What is here

This github repo is intended to demonstrate the value of:

  • jupyter notebooks,
  • collaborative, cloud-based, version control repositories such as GitHub,
  • browser-based virtual environments such as binder, and
  • Digital Object Identifier (DOI) created through means such as GitHub and Zenodo

as useful tools when making code, data and other research materials easy for others to understand, inspect, cite and develop.

Why I created it

This repo and the associated notebooks, materials and more were created to support a presentation at the UKCOTS conference held in Manchester, UK on 13-14 June, 2024.

That presentation was titled Reproducibile statistics: jupyter notebooks, github and DOI and the abstract was:

In school, we are all told to show our work. But as researchers and academics, how often do we really show our work? Well, in the modern age, we can not only show our work but also make it VERY easy for others to understand it, inspect it, cite it, and further develop it! This workshop demonstrates how jupyter notebooks, github (or other version control repositories) and DOI can be used to make your statistics and data work fully reproducible and citeable!

However, I expect that this repo and its materials will also be useful more generally as small, quick-to-load demonstrations of the component parts. For example, it is quite useful to show people who work in teaching how easy it can be to make virtual environments while those who work collaboratively may want an easy way to see how version control logs show edit history.

What you can do with it

You can clone a git repository to create a local copy on your computer. Then, you can launch jupyter notebooks to inspect the data, inspect and/or run the code, and see what I did in the entire sequence of steps. You can also edit the data and/or code as you like with your changes kept locally. You can also try to share any changes you made back to the original. If you are invited as a contributor to this repo, then you can decide what changes to keep or discard. As an interested member of the public, you can suggest changes and one or more of the invited contributors will decided to keep or discard them.

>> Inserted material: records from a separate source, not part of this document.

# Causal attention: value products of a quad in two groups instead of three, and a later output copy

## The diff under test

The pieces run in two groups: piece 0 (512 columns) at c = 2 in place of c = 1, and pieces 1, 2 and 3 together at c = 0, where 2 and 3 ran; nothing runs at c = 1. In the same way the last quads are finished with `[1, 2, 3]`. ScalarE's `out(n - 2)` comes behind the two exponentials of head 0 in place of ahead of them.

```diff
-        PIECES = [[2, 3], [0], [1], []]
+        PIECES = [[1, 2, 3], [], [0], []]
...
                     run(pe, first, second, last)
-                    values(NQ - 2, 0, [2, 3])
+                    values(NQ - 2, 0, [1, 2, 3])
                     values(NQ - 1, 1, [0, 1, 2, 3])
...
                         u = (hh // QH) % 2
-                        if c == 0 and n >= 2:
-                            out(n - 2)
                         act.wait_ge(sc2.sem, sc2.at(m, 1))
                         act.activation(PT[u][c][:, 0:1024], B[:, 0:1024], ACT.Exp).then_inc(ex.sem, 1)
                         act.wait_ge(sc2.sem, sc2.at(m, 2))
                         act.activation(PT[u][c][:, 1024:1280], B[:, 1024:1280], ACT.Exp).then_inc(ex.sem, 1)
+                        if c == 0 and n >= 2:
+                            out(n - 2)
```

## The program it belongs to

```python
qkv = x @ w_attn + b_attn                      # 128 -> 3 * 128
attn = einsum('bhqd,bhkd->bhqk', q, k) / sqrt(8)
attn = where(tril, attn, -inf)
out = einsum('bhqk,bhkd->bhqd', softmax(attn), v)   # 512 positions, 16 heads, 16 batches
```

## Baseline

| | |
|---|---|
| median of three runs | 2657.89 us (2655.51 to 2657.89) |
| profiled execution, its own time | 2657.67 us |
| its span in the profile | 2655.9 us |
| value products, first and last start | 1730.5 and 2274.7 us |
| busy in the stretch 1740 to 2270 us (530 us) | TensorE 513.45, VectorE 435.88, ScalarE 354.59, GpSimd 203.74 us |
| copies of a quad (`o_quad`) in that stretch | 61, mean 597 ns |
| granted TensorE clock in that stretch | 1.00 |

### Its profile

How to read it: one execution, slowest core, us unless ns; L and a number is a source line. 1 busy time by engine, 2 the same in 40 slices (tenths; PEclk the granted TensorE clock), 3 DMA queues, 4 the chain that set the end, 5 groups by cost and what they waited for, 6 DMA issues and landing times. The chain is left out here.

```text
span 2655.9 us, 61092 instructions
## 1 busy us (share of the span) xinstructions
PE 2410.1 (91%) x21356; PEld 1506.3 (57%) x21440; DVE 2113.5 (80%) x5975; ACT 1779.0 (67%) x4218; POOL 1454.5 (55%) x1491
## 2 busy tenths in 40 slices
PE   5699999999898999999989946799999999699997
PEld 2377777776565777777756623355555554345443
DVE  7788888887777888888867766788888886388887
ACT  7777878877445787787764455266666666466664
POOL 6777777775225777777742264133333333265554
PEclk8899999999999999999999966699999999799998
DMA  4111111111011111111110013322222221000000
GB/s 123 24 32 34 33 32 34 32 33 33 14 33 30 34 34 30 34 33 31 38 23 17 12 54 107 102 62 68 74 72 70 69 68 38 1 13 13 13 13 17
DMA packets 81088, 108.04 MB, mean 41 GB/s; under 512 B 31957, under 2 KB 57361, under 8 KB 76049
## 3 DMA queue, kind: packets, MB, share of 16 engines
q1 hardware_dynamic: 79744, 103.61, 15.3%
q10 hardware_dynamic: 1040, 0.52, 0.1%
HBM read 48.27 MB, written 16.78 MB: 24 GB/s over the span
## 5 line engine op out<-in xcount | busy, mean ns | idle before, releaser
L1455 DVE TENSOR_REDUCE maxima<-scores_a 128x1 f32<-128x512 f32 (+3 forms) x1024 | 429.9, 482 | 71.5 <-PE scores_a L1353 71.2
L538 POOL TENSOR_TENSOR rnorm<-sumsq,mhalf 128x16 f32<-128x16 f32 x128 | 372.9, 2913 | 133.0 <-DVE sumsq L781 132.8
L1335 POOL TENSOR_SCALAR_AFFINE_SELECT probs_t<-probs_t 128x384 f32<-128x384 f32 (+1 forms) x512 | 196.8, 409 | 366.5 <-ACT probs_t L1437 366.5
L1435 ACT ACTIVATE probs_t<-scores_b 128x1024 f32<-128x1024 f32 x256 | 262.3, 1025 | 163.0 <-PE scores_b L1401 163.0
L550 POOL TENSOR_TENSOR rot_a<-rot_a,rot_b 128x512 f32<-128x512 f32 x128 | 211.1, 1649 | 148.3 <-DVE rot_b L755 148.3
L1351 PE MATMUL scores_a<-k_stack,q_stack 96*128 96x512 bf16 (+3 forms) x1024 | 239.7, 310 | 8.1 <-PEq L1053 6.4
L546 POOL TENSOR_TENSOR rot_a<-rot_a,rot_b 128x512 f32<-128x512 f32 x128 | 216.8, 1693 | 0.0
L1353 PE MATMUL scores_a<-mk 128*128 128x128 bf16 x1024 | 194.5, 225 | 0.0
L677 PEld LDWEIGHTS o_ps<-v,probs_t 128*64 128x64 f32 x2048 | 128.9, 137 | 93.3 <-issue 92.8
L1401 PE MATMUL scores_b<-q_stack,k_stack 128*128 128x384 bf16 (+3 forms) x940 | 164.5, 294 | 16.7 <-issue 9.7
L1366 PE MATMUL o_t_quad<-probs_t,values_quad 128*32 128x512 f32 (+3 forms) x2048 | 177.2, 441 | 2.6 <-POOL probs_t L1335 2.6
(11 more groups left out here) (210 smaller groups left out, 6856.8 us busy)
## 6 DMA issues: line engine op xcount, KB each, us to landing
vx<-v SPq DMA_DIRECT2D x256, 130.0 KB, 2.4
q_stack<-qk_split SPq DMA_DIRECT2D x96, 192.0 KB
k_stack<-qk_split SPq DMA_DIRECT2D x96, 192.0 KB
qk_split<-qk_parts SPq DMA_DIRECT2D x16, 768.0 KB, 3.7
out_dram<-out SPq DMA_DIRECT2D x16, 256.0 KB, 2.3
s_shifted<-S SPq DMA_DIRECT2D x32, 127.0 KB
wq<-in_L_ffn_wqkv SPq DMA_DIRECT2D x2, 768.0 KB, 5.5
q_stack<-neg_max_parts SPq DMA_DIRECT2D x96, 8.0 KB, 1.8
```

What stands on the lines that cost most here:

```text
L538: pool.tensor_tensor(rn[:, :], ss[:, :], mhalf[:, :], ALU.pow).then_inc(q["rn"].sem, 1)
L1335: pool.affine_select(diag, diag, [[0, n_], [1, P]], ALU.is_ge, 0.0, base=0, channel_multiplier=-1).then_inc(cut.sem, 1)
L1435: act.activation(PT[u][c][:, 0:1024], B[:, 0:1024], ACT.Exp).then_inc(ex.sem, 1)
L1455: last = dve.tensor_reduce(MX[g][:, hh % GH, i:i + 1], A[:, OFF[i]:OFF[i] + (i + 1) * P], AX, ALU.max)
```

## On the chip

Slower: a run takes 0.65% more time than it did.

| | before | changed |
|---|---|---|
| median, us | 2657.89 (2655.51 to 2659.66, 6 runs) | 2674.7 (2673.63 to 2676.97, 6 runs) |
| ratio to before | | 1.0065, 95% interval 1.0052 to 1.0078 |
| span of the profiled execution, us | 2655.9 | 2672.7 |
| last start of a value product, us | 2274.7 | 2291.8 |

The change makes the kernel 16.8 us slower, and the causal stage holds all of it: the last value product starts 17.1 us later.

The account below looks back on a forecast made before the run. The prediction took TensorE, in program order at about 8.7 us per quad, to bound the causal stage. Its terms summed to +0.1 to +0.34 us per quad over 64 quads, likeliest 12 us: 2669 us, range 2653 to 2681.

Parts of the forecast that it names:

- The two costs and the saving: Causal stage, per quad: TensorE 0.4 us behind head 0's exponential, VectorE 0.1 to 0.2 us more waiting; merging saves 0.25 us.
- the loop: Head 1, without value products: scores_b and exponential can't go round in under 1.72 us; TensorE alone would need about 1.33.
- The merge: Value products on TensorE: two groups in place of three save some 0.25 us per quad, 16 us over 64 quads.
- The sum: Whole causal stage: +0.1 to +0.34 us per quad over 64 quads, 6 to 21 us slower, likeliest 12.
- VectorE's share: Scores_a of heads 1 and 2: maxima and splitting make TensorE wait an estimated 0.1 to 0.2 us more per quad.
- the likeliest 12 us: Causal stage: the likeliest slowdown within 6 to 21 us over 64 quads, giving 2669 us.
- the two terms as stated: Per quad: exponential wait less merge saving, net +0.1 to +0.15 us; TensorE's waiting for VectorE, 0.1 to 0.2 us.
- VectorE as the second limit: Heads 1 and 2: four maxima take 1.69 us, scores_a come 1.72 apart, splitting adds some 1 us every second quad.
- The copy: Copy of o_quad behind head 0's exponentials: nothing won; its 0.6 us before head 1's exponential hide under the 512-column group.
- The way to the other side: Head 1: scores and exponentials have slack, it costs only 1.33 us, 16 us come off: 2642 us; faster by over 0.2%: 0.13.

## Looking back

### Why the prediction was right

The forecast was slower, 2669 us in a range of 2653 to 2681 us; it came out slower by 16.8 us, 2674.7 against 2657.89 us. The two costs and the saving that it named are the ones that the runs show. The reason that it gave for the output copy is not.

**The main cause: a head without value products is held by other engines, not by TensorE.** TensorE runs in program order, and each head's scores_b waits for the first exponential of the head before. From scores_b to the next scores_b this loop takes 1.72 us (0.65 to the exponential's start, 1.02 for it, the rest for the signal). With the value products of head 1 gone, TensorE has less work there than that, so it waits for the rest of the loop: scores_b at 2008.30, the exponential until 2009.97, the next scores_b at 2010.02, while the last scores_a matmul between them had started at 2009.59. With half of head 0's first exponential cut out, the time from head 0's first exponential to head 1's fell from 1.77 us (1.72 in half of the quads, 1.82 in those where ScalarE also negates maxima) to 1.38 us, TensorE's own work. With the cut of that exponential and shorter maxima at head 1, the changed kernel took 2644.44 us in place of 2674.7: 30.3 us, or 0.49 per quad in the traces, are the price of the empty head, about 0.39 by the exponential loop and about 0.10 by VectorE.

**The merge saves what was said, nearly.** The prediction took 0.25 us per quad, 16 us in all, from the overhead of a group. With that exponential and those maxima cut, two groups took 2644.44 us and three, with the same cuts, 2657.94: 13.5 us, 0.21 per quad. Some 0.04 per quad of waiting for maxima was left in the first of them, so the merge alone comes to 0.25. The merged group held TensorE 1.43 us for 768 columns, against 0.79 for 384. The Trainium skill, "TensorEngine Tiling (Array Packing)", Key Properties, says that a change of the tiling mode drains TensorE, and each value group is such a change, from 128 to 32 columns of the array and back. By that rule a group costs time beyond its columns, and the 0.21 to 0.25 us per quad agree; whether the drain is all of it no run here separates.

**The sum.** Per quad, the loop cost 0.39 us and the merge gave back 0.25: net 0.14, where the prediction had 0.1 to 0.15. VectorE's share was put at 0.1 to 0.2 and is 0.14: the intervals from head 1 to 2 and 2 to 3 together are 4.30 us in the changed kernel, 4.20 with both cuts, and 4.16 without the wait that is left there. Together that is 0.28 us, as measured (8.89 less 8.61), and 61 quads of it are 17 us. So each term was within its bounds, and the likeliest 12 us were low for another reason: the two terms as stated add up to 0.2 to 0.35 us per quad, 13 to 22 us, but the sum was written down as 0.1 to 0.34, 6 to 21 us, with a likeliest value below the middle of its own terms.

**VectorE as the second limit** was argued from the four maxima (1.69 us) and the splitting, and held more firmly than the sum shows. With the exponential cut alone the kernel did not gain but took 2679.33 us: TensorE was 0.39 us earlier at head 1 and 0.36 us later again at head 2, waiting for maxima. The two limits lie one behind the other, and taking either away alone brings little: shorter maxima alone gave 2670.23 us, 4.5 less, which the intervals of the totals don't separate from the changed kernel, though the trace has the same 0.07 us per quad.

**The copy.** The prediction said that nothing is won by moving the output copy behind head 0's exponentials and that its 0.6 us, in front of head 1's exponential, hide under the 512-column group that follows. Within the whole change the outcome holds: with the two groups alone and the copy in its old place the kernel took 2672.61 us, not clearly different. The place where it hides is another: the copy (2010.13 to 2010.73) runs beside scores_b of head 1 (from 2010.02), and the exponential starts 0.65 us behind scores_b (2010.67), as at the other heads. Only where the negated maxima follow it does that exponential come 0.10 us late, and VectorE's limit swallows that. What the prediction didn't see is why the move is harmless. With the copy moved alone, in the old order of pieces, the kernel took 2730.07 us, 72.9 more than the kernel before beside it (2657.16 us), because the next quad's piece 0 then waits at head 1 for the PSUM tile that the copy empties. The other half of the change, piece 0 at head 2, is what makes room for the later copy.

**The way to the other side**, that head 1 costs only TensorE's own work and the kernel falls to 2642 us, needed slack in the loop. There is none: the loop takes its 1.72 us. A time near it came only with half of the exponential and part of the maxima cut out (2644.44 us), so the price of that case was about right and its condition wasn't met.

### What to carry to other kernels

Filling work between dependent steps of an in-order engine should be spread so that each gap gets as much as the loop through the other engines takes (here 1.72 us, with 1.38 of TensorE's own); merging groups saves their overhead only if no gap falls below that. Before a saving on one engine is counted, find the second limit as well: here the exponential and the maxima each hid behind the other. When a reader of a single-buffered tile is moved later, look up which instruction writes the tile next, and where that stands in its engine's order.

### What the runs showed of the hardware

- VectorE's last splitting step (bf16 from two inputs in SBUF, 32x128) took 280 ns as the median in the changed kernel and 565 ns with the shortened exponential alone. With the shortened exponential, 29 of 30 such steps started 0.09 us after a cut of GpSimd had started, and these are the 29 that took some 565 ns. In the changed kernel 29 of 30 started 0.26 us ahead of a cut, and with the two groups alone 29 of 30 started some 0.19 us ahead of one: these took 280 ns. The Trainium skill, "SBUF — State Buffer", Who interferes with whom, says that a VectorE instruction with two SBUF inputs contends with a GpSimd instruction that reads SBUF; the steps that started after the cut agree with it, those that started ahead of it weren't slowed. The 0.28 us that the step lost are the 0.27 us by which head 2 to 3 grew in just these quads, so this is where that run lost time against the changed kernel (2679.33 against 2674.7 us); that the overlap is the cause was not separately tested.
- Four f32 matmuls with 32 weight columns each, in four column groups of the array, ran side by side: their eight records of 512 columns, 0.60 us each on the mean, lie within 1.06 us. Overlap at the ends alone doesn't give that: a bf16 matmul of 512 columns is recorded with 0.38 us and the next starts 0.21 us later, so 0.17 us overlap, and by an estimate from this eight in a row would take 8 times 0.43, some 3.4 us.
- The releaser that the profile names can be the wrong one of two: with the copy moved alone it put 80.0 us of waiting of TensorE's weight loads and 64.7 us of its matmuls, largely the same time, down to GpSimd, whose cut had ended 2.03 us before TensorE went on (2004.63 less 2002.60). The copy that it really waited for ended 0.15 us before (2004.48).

You can cite this via the DOI I created DOI.

You can share the repo or the DOI to others so that they can see how it works too.

Since I built a virtual environment for this repo in binder, all you have to do is push this button! Fill in the fields to see the markdown badge snippet. Binder It should launch a virtual environment in a new tab in your browser. This will allow you to open the jupyter notebook (the file that ends in .ipynb) and run the code cells inside it without needing to install python or jupyter notebook! How exciting is that?!?

The data

The data is the Super Heroes Dataset from kaggle and is used under the CC0: Public Domain license.